Obama and I have really good chemistry together, says Trump

US President Barack Obama and President-elect Donald Trump are trading phone calls and pleasantries, just months after regularly flinging insults back and forth.

Obama and I have really good chemistry together, says Trump

US President Barack Obama and President-elect Donald Trump are trading phone calls and pleasantries, just months after regularly flinging insults back and forth.

Membership in one of the world's most exclusive clubs, the club of US presidents, appears to have a way of changing things, with Mr Trump talking about letting bygones be bygones.

"I've now gotten to know President Obama. I really like him," he said on NBC's Today programme after Time magazine announced him as its Person of the Year.

"We have, I think I can say, at least for myself, I can't speak for him, but we have a really good chemistry together. We talk."

Mr Trump continued: "He loves the country. He wants to do right by the country and for the country, and I will tell you, we obviously very much disagree on certain policies and certain things but, you know, I really like him as a president."

Mr Obama has not been quite as effusive in his comments about Mr Trump since the November 8 election.

But he has repeatedly urged the public and world leaders concerned about a Trump presidency to adopt a "wait-and-see" approach.

His argument is that campaigning is different to governing, and that the reality of holding office will lead Mr Trump to alter his thinking in some cases.

"That's just the way this office works," Mr Obama said.

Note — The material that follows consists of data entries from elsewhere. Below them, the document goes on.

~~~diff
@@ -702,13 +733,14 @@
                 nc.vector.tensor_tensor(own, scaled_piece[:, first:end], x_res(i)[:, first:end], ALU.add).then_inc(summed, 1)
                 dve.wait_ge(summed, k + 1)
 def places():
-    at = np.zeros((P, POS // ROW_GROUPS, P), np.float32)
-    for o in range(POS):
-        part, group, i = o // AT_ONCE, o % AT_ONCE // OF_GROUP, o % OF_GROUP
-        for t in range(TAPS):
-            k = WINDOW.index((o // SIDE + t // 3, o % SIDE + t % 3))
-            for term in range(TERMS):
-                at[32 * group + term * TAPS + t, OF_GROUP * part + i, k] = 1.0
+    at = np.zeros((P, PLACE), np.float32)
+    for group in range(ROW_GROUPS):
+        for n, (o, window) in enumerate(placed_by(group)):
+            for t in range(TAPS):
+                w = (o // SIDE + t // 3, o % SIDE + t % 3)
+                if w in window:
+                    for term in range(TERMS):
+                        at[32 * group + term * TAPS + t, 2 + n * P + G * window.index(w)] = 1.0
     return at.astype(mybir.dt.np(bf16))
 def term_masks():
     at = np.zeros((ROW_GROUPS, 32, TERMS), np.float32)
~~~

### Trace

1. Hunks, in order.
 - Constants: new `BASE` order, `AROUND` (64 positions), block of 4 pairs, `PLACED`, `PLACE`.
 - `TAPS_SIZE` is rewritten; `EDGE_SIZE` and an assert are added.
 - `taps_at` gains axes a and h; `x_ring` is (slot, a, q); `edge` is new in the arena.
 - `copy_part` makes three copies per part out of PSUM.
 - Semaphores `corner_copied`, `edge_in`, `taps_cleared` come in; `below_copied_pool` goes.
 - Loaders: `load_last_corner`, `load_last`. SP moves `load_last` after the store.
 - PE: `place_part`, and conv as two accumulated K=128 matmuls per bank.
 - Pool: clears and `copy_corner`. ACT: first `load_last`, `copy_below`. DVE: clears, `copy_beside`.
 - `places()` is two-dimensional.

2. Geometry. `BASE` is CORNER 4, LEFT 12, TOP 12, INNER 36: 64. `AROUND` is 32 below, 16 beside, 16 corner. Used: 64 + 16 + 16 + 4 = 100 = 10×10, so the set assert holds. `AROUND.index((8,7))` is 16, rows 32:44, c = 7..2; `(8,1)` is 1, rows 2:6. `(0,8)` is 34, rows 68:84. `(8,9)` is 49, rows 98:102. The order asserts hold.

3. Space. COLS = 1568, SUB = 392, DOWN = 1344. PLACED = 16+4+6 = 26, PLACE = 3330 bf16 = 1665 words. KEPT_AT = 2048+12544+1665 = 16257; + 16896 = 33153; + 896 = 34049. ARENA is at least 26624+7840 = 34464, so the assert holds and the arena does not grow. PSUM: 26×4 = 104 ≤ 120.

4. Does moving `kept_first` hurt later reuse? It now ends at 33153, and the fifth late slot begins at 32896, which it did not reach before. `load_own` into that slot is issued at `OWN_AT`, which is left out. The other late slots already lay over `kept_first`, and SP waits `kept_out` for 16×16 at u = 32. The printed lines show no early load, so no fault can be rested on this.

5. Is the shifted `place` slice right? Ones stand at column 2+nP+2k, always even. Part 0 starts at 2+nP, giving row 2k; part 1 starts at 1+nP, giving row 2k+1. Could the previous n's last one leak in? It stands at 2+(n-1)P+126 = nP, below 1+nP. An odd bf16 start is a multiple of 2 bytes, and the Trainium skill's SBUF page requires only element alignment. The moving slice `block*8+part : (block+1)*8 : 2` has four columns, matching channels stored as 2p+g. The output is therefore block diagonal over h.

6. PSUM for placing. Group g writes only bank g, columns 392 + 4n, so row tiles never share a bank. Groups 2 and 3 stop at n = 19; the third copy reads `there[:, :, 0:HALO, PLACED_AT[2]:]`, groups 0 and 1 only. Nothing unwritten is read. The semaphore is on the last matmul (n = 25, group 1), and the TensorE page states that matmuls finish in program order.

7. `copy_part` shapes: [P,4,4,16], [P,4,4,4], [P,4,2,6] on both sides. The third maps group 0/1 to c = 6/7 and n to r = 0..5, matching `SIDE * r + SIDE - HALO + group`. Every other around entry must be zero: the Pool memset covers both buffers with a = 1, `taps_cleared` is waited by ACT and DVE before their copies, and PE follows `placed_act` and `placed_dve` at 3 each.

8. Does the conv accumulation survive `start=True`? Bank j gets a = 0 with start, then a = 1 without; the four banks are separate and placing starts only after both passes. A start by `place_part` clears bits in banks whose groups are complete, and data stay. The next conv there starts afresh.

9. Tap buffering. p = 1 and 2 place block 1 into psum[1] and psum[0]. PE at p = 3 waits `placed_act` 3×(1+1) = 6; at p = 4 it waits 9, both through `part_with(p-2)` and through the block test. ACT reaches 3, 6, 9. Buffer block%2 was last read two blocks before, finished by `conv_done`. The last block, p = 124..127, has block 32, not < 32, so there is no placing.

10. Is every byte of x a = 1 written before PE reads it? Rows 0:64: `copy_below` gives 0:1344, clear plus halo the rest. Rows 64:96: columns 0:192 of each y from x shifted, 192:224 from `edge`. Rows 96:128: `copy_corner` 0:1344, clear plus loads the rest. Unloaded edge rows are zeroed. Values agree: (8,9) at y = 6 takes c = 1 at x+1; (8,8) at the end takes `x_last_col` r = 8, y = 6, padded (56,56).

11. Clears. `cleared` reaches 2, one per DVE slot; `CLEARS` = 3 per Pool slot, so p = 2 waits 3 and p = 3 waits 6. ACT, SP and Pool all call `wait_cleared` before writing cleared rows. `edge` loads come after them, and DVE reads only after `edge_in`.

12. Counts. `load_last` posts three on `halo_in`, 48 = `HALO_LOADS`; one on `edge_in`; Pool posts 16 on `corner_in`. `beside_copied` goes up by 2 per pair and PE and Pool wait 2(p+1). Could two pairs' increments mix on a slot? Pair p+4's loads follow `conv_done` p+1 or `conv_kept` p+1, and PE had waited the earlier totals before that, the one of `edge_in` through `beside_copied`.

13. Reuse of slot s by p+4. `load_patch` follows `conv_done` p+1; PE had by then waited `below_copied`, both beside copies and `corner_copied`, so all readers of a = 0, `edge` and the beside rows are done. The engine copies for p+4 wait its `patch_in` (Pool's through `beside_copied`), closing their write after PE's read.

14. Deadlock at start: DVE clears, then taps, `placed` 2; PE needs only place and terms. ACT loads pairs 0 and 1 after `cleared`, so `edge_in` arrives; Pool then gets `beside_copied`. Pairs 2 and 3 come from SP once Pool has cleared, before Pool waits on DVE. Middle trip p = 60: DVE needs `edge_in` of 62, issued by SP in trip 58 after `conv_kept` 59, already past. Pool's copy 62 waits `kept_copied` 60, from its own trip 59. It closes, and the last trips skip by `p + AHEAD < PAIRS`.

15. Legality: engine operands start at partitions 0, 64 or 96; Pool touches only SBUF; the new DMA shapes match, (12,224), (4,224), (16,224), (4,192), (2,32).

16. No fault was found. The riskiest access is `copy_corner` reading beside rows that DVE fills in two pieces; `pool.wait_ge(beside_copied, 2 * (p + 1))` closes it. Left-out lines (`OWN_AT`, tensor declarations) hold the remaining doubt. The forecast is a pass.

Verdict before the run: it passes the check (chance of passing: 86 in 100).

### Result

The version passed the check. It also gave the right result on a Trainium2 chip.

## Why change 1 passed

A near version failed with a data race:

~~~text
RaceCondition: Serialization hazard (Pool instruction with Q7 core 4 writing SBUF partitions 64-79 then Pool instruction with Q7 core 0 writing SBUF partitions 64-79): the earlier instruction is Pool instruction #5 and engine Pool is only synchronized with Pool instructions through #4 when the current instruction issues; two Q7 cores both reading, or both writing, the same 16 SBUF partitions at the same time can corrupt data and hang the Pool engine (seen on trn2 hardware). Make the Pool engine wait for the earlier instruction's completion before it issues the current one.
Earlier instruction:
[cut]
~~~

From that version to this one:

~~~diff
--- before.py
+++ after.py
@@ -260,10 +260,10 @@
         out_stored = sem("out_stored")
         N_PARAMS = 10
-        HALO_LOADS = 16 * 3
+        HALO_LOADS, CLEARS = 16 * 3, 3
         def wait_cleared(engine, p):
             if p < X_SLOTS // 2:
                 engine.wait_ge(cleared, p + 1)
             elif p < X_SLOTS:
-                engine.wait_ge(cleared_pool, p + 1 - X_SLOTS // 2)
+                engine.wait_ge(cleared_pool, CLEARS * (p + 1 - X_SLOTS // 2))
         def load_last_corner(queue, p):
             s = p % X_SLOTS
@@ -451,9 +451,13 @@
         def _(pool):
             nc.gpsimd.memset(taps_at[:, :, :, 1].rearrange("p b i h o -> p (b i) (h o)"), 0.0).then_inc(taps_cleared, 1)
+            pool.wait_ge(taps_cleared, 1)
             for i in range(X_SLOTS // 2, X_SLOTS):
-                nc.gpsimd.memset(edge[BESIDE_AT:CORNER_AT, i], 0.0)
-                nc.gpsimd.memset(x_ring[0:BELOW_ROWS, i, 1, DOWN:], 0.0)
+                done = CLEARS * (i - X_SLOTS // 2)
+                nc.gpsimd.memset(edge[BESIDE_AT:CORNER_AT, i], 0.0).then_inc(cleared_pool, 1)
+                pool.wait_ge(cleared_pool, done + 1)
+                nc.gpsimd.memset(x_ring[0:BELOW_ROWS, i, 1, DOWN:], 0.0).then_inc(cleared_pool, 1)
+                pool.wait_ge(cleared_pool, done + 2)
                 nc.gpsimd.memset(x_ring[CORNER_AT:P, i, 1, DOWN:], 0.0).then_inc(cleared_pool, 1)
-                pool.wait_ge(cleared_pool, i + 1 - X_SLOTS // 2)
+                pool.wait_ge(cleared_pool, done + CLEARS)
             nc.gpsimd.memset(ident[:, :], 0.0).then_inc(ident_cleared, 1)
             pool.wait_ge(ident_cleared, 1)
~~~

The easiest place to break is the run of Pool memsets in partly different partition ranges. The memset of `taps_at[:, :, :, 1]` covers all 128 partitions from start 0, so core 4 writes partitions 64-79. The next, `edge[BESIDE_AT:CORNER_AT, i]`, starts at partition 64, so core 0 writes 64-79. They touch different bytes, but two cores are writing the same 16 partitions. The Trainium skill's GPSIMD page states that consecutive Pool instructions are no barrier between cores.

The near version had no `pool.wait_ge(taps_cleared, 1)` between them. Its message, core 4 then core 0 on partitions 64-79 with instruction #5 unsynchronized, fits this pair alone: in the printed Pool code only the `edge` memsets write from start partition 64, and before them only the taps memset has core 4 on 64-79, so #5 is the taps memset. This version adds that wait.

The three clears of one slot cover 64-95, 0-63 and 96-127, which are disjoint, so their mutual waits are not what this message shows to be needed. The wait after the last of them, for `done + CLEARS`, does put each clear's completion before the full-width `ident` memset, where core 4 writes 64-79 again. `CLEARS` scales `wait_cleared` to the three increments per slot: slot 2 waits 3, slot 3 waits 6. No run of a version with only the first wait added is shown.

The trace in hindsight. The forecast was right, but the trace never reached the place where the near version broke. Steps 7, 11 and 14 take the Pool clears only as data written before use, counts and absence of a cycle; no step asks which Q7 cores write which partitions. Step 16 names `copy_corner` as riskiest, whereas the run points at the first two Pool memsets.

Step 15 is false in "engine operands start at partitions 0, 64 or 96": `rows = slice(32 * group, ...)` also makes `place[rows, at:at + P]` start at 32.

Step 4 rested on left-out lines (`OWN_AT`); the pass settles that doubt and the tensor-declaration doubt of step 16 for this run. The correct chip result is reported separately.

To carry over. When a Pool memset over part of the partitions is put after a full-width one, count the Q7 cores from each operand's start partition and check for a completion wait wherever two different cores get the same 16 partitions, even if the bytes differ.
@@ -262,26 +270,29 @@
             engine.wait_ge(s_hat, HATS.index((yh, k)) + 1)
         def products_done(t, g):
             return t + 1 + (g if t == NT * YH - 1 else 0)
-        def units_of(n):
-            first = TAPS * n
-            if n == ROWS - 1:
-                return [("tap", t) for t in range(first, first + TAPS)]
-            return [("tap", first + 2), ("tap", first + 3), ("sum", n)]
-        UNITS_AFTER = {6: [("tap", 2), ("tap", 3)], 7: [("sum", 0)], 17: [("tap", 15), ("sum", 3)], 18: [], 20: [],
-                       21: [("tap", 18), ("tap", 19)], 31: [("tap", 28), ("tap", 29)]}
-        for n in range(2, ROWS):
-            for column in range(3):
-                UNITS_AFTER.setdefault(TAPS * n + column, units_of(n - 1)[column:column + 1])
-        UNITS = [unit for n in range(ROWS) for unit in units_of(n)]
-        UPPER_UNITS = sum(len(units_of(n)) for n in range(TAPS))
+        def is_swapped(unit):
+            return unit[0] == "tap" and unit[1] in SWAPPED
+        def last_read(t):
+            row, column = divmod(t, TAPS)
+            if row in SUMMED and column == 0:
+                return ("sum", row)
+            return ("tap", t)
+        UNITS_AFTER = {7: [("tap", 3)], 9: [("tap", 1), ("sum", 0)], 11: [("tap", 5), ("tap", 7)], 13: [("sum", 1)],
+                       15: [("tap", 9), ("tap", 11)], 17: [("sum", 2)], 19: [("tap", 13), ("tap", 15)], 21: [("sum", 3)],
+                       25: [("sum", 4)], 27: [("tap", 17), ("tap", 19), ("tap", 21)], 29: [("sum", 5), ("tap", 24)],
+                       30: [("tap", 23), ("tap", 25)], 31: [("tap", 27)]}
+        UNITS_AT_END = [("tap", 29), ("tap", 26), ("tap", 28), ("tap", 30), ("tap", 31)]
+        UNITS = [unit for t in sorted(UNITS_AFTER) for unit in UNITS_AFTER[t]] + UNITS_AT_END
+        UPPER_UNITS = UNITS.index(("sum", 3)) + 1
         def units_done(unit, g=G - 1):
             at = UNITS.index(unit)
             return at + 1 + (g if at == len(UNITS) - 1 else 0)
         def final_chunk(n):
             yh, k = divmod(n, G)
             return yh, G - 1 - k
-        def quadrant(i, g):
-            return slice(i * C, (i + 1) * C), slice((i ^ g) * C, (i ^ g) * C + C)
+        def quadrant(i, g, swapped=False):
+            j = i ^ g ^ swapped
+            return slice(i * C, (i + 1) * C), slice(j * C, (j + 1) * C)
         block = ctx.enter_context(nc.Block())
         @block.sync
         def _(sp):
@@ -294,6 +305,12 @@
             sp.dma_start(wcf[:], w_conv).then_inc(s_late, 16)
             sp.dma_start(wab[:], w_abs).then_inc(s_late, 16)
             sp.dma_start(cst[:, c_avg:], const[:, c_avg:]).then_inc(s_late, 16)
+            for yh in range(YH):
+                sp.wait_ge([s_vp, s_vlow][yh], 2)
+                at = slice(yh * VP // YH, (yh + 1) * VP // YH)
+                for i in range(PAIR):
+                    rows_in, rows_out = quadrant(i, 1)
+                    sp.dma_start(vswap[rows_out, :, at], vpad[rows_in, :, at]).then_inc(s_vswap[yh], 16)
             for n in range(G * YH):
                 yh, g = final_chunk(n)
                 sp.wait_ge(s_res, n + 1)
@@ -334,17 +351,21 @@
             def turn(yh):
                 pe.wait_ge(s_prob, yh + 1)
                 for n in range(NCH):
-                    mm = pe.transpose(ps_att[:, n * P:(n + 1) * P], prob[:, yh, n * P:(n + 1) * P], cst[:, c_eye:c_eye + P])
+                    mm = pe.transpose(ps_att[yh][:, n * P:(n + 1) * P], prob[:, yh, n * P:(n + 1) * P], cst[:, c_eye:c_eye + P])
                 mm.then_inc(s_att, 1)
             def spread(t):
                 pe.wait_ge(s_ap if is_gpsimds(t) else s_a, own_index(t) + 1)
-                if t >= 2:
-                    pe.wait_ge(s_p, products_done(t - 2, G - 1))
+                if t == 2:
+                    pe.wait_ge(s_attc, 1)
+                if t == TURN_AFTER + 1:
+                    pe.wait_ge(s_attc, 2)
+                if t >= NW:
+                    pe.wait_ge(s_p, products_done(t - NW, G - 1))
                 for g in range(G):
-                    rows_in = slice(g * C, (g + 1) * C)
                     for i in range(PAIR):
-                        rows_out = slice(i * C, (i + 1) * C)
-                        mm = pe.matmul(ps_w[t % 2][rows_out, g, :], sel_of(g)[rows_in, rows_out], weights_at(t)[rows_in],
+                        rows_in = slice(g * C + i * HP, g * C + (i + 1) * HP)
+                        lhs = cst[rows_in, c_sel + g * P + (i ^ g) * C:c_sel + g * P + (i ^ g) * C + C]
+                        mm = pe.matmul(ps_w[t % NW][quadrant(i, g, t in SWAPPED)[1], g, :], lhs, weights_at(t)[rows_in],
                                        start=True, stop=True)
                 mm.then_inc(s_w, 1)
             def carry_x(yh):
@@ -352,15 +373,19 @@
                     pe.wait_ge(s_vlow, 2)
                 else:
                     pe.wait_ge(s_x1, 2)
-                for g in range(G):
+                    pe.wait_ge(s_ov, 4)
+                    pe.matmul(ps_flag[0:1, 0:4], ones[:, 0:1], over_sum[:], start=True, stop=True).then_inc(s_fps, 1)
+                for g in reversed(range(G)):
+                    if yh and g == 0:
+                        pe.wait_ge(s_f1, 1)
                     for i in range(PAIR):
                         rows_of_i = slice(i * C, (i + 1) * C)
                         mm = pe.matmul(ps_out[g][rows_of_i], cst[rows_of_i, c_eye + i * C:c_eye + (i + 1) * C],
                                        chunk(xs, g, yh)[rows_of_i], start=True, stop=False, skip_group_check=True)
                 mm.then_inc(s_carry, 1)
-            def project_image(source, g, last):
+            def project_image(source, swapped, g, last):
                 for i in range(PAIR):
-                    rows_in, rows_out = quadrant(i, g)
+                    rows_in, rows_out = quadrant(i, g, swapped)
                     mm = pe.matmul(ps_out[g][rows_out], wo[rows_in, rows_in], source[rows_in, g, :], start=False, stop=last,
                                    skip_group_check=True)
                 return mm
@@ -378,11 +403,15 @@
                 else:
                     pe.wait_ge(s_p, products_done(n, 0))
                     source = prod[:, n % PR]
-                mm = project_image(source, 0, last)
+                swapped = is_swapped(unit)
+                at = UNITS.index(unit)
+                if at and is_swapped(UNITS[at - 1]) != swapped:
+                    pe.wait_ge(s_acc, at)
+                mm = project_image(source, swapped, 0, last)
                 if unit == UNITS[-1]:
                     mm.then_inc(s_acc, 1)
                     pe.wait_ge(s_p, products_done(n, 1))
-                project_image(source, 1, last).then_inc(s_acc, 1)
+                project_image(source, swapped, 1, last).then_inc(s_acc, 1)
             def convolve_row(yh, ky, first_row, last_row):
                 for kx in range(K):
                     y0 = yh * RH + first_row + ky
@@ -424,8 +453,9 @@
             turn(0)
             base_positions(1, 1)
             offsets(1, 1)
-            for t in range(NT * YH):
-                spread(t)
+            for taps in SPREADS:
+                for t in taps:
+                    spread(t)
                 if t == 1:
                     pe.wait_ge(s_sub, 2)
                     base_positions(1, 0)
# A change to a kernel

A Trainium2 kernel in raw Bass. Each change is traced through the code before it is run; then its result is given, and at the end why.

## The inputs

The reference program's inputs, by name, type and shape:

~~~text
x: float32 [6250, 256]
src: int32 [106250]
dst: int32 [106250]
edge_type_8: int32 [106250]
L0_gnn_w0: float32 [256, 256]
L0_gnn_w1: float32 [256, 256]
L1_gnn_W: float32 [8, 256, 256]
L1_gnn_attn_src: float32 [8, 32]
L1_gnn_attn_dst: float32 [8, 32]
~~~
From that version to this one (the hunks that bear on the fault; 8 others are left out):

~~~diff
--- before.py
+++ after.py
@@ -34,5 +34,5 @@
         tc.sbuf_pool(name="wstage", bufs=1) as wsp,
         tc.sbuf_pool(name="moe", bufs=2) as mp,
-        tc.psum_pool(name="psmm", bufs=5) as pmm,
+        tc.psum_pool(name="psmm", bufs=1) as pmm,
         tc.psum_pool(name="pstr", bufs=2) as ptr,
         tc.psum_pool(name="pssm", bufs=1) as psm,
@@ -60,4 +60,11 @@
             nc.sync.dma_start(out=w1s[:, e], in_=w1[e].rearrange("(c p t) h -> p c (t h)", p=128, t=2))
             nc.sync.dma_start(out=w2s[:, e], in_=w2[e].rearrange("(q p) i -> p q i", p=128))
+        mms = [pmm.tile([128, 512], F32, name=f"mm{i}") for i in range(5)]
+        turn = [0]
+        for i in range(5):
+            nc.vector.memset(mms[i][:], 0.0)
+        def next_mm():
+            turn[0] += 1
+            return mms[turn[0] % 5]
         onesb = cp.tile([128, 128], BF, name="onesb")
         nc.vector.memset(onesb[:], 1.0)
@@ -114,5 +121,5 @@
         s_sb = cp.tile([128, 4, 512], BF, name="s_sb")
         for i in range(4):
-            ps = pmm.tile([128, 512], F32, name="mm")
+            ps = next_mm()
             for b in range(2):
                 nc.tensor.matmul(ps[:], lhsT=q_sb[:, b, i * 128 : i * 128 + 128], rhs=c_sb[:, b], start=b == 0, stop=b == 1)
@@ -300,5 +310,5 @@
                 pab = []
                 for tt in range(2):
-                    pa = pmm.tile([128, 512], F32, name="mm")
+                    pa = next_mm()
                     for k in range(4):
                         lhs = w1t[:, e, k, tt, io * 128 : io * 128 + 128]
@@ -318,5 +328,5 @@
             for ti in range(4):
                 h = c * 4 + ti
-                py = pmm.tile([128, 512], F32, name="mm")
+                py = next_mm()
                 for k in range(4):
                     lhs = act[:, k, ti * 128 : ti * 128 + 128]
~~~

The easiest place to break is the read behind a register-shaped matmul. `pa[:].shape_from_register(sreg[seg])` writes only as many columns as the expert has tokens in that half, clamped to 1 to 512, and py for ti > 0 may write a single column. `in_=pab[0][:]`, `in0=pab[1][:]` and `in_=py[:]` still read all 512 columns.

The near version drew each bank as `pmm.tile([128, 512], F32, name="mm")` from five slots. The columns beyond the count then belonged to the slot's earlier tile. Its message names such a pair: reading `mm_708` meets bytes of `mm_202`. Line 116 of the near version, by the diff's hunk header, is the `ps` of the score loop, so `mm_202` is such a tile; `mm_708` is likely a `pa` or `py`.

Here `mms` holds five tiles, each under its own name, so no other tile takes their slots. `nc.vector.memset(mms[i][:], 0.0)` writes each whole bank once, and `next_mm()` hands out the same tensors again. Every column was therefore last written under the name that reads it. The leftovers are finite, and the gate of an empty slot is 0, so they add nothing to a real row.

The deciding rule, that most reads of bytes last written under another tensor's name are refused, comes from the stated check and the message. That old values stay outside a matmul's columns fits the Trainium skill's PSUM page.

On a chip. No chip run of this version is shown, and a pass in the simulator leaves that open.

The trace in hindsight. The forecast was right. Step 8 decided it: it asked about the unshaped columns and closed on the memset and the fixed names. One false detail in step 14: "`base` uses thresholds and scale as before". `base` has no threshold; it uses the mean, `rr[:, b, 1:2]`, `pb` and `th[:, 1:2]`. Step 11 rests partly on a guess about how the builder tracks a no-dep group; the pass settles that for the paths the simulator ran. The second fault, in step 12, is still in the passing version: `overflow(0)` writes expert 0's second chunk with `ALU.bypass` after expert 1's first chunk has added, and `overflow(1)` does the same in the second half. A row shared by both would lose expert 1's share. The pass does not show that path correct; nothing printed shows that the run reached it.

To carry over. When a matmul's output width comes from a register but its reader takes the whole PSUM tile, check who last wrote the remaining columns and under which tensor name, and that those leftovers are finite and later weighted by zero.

It is unclear how genuine a friendship may develop between two men who have little in common beyond the presidency, or whether it is just Mr Obama exercising a little presidential decorum, leaving the past behind and showing his commitment to a smooth hand-off to the next administration.

It is not the tone many expected just a few months ago.

Mr Obama spent much of the campaign almost gleefully denouncing the showy New York businessman as "temperamentally unfit" and "uniquely unqualified" to lead the world's most powerful nation.

Mr Trump was not shy about responding, tweeting at one point that Mr Obama "will go down as perhaps the worst president in the history of the United States!"

Mr Trump also spent years fomenting the "birther" issue and trying to undermine Mr Obama with false claims that he was not a US citizen, and therefore an illegitimate president.

For that, Mr Obama publicly humiliated Mr Trump at the White House Correspondents' Association dinner in 2011, ridiculing his turn as host of a reality TV show and spreader of the birther theories.

White House press secretary Josh Earnest has acknowledged that Mr Obama and Mr Trump have had "at least a handful" of telephone conversations since their 90-minute Oval Office meeting on November 10.

But Mr Earnest declined to say what they talk about or characterise the relationship between them.

He did say Mr Trump initiated at least one of the calls.

Mr Trump had said at the White House that he would probably be calling on Mr Obama for his "counsel", which turns out not to have been just bluster.

Paul Light, a New York University professor who studies government, said Mr Obama could simply show Mr Trump two photos, one each from Mr Obama's first and final State of the Union addresses, to illustrate the "ageing process" that is the 24-hour, seven-day-a-week presidency.

"What Obama can do for him is kind of help bring him up to date or help him understand what he's gotten himself into," Mr Light said of Mr Trump, who is 70. Trump may be up to the task, but he doesn't know what the task is."

Ross Baker, a Rutgers University politics professor, said Mr Trump may be sending a "message of reassurance that he is aware of his own limitations" by publicising his outreach to Mr Obama.

"There's no kind of handbook on how to be president," Mr Baker said.